Monday, October 22nd, 2007

Here are some other principles of UI design that apply to program design:

Reduce Cognitive Load. This guideline in UI design is about minimizing the amount of things a user has to know in order to be able to use a tool effectively. Likewise, a programmer shouldn’t have to subclass five different classes just to effect one small change to an application. For instance, I often find that in order to add a new behavior interactive application I may have to learn the logging framework, the undo/redo mechanism, the localization framework, and the validation framework–on top of whatever complicated hierarchies exist in the model and views. Things usually reach this state when developers anticipating future needs and striving for reusability and generality in their frameworks end up sacrificing simplicity and, ultimately, usability.

DaVinci VmanBe consistent. The brake pedal on one model of car shouldn’t serve as the accelerator on another. That would be dangerous. It can also be dangerous to mix thread safe classes with classes that aren’t thread safe, or to have methods accept null String values in some places and throw exceptions in others. If you adopt an idiom in your public interfaces, like converting exceptions thrown by delegate APIs to local exceptions, or using immutable objects as enumerated types instead of ints, then try to stick with it. Consistency fosters a perception of predictability and stability.

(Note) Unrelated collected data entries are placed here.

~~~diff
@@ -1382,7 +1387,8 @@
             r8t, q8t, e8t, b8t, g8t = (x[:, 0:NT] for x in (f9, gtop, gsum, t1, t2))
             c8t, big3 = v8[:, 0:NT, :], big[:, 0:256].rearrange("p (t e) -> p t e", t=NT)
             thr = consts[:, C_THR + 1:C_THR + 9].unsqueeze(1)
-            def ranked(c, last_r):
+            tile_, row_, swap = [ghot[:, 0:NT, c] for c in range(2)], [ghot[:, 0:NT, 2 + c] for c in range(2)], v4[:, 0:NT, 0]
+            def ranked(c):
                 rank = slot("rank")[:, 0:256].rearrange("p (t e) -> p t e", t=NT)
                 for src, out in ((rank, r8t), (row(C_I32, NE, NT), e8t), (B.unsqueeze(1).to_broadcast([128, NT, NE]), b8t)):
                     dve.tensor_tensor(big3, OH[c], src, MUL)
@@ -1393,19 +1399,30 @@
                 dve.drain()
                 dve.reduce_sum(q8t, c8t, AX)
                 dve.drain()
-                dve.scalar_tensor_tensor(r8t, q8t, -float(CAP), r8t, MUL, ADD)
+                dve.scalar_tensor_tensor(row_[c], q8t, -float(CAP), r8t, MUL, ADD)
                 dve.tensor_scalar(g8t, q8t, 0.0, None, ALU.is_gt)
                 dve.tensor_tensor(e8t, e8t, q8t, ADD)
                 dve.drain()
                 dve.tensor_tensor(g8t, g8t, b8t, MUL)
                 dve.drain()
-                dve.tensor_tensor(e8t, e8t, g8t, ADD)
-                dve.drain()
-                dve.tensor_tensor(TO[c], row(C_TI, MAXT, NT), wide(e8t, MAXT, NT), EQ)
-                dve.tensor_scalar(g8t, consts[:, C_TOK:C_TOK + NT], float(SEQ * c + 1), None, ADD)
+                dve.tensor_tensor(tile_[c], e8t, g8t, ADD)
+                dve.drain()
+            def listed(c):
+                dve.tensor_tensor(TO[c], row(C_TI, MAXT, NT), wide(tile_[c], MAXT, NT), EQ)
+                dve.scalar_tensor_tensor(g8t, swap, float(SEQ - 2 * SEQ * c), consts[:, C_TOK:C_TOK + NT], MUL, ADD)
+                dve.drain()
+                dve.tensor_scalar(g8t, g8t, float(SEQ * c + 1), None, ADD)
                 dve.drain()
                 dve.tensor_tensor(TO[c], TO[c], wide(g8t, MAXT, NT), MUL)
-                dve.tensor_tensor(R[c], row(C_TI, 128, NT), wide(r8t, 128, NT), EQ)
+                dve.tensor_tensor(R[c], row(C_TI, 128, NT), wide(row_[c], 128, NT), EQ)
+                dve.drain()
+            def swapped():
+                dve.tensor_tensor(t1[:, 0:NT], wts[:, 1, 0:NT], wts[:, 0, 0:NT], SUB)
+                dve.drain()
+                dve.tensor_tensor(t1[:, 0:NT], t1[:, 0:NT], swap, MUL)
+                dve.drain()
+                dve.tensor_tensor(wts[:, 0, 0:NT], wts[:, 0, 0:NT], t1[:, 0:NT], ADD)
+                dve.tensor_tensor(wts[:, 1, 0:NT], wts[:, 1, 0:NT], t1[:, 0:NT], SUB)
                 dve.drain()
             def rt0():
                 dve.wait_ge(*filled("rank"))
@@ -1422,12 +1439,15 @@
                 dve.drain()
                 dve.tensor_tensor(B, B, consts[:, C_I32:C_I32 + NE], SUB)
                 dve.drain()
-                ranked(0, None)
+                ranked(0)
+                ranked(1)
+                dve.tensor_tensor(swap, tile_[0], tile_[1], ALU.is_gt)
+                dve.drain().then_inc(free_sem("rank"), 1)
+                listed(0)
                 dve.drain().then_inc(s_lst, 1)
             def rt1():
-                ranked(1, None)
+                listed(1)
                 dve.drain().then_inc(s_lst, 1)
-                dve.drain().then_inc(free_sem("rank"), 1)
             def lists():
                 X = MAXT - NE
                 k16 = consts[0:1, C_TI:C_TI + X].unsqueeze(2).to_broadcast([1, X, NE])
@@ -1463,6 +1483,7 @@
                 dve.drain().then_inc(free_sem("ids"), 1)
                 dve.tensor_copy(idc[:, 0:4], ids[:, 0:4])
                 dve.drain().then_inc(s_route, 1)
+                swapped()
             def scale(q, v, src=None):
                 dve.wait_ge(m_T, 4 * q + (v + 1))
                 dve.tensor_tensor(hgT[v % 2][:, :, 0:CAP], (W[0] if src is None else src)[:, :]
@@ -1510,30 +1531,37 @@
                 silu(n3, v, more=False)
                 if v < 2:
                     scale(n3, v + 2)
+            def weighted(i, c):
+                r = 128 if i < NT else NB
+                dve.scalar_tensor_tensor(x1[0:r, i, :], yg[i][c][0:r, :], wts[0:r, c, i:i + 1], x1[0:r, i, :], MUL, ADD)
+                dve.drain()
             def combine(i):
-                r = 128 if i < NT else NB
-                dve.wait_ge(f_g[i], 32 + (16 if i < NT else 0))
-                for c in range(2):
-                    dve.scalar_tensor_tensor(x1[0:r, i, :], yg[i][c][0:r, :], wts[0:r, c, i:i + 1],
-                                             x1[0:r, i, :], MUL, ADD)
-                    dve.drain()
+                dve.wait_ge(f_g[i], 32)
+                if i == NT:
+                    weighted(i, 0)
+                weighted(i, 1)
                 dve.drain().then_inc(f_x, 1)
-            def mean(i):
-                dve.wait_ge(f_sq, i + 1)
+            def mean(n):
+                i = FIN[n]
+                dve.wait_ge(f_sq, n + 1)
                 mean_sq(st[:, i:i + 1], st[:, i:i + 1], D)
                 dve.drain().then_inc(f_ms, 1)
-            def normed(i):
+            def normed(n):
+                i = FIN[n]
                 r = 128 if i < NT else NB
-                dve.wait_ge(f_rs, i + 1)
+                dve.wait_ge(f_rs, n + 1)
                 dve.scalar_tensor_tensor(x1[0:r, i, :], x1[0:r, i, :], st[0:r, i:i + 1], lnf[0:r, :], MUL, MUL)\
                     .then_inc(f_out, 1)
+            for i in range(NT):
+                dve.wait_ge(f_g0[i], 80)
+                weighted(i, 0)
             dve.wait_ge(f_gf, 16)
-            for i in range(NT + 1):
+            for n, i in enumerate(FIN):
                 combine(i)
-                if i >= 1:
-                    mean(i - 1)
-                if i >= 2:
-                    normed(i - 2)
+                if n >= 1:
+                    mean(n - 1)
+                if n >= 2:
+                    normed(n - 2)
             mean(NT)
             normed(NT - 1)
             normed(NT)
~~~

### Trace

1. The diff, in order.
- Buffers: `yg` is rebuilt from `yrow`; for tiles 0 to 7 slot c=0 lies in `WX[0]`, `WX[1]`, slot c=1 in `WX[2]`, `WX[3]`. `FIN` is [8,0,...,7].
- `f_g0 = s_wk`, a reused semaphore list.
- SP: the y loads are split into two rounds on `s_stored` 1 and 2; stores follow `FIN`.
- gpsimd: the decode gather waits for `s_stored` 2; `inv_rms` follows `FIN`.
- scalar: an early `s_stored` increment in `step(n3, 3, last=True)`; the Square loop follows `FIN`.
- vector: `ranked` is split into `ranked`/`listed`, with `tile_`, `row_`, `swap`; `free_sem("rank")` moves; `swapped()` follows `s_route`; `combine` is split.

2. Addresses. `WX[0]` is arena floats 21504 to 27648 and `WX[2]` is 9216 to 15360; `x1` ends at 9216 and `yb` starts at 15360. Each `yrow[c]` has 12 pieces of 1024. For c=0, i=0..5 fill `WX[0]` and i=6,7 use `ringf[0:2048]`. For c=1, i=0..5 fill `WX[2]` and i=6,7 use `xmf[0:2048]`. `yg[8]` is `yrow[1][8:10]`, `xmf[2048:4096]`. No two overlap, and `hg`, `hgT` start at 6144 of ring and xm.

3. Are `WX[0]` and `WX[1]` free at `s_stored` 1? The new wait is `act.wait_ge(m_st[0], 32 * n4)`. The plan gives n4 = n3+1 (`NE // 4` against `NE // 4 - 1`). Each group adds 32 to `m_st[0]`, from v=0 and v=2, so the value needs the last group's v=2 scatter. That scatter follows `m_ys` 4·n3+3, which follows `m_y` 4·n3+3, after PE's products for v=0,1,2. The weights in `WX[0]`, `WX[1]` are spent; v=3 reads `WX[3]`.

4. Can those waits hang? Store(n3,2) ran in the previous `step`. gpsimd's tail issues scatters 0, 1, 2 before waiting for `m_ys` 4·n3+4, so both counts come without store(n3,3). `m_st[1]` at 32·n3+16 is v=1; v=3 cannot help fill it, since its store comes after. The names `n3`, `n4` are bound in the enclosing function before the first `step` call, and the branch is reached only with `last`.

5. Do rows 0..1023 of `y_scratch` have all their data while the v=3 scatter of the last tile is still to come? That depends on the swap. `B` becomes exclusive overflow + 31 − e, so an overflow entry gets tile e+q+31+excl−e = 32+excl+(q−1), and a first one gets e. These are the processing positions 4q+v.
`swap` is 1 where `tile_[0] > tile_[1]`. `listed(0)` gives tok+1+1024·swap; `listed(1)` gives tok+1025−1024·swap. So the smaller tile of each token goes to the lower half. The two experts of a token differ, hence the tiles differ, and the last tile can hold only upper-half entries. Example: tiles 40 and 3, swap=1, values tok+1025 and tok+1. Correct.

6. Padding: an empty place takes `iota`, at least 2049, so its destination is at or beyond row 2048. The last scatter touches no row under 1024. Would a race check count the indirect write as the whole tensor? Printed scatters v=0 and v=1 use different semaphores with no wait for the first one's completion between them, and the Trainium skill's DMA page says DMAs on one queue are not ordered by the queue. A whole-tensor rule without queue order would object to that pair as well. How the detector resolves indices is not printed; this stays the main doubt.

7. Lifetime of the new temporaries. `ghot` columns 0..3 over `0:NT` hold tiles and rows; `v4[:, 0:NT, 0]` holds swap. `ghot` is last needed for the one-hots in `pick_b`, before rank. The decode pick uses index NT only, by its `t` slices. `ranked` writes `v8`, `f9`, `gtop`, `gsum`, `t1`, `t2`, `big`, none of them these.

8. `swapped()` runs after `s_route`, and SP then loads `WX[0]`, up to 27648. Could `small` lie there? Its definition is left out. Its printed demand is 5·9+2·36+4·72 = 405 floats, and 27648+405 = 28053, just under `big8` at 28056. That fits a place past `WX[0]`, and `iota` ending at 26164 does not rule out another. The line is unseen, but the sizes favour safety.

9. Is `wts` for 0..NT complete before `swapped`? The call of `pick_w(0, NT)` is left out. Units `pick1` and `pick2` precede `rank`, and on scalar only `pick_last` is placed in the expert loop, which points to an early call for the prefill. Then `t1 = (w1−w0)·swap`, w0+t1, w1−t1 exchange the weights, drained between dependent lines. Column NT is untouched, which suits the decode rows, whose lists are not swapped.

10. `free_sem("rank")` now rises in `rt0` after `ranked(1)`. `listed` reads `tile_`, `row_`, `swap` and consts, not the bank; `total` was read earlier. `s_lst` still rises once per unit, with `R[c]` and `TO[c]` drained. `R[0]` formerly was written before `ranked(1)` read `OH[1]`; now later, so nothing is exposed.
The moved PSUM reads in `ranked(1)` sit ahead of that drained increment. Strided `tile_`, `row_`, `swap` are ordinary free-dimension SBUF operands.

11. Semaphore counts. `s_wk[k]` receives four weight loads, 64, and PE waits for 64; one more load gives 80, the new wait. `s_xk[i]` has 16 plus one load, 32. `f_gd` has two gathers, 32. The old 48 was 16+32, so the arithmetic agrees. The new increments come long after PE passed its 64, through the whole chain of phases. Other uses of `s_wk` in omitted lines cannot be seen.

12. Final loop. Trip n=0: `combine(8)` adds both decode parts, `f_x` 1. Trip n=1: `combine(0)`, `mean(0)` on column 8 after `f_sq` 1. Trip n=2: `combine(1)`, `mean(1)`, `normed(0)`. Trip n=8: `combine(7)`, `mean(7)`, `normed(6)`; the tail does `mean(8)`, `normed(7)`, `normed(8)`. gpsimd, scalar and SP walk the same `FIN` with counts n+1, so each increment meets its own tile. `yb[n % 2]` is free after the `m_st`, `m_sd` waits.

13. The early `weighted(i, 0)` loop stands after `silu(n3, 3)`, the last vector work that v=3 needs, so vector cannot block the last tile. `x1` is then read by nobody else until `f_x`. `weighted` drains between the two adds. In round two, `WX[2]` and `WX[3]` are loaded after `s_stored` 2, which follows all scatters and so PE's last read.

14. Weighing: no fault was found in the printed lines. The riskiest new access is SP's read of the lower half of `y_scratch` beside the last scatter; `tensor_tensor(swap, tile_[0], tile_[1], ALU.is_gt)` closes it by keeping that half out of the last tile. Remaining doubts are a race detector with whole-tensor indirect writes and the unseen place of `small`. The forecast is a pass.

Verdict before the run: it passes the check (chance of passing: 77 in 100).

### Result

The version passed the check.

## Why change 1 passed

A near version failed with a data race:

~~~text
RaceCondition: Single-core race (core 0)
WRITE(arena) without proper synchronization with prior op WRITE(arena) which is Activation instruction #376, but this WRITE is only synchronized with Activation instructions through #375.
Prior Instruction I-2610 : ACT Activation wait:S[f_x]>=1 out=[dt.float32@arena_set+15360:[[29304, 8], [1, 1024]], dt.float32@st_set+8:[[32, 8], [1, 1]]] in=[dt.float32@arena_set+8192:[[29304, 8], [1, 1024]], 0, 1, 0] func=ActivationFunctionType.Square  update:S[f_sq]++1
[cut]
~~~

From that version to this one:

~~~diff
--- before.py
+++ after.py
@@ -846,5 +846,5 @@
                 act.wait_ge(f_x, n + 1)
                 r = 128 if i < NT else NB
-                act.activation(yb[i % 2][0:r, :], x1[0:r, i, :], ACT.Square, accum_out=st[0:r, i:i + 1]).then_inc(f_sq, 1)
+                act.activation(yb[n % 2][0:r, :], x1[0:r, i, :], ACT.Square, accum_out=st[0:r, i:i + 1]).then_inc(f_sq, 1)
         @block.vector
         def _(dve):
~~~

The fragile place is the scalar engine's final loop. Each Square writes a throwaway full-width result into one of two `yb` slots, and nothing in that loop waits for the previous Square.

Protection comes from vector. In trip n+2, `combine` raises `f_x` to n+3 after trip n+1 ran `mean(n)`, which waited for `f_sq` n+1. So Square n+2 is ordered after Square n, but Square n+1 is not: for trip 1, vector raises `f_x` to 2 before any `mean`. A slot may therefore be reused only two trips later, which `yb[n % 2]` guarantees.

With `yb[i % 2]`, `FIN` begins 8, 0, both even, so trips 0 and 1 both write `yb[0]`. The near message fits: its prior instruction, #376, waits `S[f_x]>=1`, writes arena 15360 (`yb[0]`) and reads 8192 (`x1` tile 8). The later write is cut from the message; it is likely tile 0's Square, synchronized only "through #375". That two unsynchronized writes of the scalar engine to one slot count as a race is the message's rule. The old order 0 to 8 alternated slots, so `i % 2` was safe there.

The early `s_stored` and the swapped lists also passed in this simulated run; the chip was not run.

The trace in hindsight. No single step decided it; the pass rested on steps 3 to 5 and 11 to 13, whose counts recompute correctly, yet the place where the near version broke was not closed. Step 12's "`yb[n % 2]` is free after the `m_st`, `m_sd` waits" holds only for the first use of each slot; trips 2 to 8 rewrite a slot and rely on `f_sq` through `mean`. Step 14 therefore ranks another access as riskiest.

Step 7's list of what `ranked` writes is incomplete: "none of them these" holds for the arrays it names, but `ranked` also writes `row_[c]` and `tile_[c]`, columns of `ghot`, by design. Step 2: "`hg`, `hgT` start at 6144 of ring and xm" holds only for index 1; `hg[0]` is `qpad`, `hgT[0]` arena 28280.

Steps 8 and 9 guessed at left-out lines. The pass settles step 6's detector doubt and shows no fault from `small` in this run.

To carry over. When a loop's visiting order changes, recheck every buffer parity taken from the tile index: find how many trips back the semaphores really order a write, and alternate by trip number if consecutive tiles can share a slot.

…But not too consistent. Jakob Nielsen, a well known usability expert, suggested that you can take certain principles too far, and the principle of consistency is one of those. He felt that Mac interfaces went to excess in trying to maintain consistency, to the point of defying common sense. A famous example: since the operation of removing things from a desktop consisted of dragging them to the trash can, the operation for ejecting a floppy disk was to drag it from the desktop into the trash can, an operation guaranteed to unnerve a user the first time they try it. In software, programmers often step into the realm of over-engineering in an effort to enforce consistency. An action in a user interface may implement an Undoable interface, but that doesn’t mean all actions should be undoable. One might take pains to separate UI code from Domain objects, but if it means introducing intermediary classes and interfaces just to keep domain code from importing javax.swing packages then it may be better to diverge from consistency.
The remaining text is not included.